Y ese fue el primero de muchos más. Cada vez que terminaba un ataque, todos acostumbraban a encender un cigarrillo. Como si se tratara de una ceremonia, encender un cigarrillo significaba que todo había terminado y ellos seguían con vida. De alguna forma eso era reconfortante. Fumar era sinónimo de vida. Fumar significaba una tregua y sin darse cuenta, se convirtió adicto a la nicotina.    

Y ahí, en la noche y semioculto en la vegetación, durante su guardia, trataba de no quedarse dormido mientras anhelaba el tranquilizador humo de un cigarrillo.

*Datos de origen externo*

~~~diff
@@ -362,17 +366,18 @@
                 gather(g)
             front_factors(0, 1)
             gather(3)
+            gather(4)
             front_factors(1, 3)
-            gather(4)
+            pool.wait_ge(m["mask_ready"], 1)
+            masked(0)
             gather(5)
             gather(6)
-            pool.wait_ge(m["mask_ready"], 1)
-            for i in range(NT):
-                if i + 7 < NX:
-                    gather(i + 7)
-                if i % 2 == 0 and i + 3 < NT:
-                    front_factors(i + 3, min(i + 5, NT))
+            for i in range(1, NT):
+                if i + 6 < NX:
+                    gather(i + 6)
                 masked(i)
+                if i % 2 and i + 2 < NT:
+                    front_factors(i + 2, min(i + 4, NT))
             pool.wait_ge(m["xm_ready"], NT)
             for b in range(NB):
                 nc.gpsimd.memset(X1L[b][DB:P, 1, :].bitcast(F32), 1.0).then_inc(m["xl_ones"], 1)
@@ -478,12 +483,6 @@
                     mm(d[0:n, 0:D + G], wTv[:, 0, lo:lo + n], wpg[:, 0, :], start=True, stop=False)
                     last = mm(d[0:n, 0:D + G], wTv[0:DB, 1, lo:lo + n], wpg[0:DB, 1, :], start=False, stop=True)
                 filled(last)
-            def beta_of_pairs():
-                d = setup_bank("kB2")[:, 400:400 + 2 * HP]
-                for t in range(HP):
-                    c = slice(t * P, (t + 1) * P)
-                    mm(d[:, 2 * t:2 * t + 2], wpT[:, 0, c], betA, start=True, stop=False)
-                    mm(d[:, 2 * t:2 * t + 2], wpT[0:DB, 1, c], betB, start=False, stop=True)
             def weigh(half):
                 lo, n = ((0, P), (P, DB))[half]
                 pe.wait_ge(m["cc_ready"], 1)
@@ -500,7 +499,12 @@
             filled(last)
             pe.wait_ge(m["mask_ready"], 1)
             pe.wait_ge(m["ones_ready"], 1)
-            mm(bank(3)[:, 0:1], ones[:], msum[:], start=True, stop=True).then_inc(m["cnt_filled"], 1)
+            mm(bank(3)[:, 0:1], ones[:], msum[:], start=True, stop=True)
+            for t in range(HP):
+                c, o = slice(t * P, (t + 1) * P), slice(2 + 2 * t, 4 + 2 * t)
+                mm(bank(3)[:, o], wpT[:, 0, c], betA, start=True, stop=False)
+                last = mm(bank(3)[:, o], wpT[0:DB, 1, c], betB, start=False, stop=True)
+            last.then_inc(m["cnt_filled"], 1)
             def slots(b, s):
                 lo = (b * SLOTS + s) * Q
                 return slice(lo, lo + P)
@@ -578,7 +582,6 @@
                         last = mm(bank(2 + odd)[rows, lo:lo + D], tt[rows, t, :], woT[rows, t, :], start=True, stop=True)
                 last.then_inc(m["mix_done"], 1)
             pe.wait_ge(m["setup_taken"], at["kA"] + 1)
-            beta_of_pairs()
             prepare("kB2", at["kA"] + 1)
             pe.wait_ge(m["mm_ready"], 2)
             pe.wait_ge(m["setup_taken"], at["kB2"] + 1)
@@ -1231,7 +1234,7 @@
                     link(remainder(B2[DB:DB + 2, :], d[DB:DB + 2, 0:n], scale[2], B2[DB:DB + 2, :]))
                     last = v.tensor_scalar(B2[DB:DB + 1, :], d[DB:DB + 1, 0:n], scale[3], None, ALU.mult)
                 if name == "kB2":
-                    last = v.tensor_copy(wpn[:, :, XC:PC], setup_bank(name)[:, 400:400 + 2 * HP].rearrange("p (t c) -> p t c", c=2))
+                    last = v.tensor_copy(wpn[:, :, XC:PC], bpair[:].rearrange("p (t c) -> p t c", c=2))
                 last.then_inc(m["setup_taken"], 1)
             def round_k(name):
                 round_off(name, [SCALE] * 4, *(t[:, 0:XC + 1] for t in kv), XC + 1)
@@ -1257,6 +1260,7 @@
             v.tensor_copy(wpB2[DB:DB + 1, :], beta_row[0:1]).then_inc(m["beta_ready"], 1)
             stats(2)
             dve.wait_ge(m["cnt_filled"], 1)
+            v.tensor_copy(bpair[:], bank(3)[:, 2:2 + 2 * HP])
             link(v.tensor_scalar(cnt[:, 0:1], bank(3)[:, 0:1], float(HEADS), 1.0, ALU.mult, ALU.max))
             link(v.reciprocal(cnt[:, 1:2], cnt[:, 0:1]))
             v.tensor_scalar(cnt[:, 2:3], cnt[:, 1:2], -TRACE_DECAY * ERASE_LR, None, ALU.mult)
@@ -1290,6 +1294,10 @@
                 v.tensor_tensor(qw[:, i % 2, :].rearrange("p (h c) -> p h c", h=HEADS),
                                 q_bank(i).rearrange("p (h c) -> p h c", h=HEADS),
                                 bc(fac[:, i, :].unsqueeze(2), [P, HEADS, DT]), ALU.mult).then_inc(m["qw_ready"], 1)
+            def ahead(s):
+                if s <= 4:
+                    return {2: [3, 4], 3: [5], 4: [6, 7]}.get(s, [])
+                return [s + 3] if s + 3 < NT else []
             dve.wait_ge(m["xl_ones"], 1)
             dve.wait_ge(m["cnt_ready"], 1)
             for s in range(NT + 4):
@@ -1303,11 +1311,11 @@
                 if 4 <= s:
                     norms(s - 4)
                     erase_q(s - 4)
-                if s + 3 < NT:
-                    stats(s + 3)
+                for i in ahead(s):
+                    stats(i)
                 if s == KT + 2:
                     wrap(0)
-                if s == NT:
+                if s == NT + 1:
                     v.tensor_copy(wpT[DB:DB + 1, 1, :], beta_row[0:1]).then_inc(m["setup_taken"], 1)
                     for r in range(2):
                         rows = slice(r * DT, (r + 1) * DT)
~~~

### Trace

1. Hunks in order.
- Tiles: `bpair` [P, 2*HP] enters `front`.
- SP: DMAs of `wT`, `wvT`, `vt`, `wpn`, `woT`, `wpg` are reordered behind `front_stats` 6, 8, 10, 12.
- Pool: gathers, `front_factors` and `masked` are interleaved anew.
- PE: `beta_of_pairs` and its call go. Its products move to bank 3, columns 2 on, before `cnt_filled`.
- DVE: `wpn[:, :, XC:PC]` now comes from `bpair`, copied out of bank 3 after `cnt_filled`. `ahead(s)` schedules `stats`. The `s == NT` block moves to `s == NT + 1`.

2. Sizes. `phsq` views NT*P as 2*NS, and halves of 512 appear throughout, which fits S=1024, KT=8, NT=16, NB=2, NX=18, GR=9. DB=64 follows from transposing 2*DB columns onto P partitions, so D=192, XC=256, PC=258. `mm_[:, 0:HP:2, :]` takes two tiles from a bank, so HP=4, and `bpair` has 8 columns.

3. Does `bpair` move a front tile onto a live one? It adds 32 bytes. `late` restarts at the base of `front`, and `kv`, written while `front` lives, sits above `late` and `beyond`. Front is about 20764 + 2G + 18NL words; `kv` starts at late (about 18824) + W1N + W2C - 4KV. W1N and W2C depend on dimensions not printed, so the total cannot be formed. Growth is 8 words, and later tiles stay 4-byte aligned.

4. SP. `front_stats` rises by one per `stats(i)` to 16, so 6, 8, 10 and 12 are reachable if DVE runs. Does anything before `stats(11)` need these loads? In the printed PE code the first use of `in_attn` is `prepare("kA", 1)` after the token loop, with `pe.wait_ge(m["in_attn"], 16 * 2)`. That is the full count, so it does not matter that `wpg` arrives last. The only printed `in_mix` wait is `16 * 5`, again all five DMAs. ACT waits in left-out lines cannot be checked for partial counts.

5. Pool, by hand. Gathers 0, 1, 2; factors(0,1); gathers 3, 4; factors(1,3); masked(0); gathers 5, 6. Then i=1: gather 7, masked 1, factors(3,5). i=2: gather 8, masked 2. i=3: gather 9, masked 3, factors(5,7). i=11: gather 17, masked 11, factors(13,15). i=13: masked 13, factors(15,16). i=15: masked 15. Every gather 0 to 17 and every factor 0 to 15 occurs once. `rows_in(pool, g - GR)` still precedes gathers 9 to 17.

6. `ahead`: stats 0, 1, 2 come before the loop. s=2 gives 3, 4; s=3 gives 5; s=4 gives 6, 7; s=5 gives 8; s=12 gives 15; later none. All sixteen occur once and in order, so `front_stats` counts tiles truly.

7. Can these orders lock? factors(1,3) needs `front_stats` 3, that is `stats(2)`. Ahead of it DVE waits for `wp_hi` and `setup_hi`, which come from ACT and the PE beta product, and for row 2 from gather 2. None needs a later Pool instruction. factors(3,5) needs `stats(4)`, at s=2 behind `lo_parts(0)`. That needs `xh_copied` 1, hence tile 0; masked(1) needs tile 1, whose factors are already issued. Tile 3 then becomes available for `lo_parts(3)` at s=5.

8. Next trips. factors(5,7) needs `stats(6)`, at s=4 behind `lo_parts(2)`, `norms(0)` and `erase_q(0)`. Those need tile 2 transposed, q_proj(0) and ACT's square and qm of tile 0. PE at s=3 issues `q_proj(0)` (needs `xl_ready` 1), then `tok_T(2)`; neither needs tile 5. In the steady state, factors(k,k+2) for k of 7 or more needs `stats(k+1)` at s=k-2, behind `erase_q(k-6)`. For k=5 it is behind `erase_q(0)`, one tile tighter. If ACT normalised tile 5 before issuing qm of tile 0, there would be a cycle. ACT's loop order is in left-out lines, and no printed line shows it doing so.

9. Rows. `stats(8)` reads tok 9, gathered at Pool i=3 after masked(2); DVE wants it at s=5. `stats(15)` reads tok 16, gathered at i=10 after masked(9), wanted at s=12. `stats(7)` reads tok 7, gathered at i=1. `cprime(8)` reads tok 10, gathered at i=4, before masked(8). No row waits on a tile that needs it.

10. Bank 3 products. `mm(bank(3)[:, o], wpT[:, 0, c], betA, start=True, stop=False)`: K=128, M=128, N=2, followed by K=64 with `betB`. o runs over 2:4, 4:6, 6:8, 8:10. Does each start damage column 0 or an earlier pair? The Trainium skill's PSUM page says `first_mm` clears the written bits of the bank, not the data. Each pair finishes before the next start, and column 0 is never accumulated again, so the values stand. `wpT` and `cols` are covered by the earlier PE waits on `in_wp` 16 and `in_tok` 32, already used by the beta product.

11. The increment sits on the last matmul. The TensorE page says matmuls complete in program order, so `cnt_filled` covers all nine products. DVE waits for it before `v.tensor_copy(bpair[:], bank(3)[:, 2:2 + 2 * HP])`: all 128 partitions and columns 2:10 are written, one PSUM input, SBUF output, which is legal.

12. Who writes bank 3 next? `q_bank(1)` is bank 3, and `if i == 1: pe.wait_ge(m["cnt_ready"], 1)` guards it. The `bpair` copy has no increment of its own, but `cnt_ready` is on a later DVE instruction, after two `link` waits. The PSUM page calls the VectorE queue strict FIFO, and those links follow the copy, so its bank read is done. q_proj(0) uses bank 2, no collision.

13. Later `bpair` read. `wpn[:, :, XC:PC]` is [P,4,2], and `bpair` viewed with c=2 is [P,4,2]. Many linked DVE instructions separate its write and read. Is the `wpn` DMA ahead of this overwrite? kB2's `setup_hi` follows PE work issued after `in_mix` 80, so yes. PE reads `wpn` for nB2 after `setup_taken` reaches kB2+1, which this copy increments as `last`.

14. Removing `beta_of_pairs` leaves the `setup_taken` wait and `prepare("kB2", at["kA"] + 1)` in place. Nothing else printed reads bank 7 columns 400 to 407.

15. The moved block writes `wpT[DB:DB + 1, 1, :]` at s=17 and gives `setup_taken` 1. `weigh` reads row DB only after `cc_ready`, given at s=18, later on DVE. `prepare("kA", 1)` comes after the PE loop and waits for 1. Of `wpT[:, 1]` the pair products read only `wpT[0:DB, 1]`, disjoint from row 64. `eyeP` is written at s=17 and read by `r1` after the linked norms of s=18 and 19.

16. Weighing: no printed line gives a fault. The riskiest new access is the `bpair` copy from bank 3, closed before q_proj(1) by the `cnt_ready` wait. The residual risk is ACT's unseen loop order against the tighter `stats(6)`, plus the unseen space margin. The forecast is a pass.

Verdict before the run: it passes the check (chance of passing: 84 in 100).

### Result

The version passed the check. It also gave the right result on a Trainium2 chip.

Todo parecía en calma. Hacía días que no se encontraban con ningún enemigo y según contaban los oficiales, los japoneses se estaban retirando. Miró en todas direcciones y afinó el oído. Lo único que escuchaba eran los ronquidos cercanos de sus compañeros que descansaban. Todos dormían, siendo conscientes de que depositaban sus vidas en sus manos. Agitó la cabeza para despejarse, pero el sueño seguía amenazándole. Desoyendo su instinto de supervivencia, sacó un cigarrillo y lo encendió. El fosforó creó una llama y todo en diez metros a la redonda pareció cobrar vida. Pudo distinguir a un pequeño grupo de soldados japoneses que se arrastraban por el suelo, casi desnudos. Reptaban en silencio portando cuchillos en la boca. El cerebro de John se activó de inmediato. Esos hombres planeaban acabar con ellos por sorpresa mientras dormían. En un ataque de pánico apretó el gatillo de su fusil. El disparo distó mucho de acertar a cualquier objetivo, pero sirvió para despertar al resto. En mitad de la oscuridad los fusiles de sus compañeros iluminaron el lugar. Pocos segundos después todo había acabado. Los atacantes habían muerto o huido y John y sus compañeros vivirían para ver otro día. 

El siguiente amanecer sorprendió a John con un cigarrillo en la boca. 

Fumar le salvó la vida y durante el resto de la guerra el tabaco se convirtió en su fiel compañero. El mismo que veinte años después le mató de cáncer. Un compañero que no se despegó de él hasta el fin de sus días”


Durante la Segunda Guerra Mundial casi toda la producción de tabaco de norte América iba destinado a los soldados en el frente. Ya en la Primera Guerra Mundial, el ejército dictaminó que el tabaco mantenía alerta a los soldados y calmaba sus nervios tras el combate. Las marcas de cigarrillos donaban gran parte de su mercancía para el ejército, siendo conscientes de que engancharían a los soldados de por vida. Decidieron añadir aditivos al tabaco que alargaran su conservación. Esas sustancias acabarían siendo mucho más nocivas que el propio tabaco. 

Durante la guerra las tropas podían sufrir desabastecimiento de comida, balas y papel higiénico, pero el tabaco siempre estuvo presente.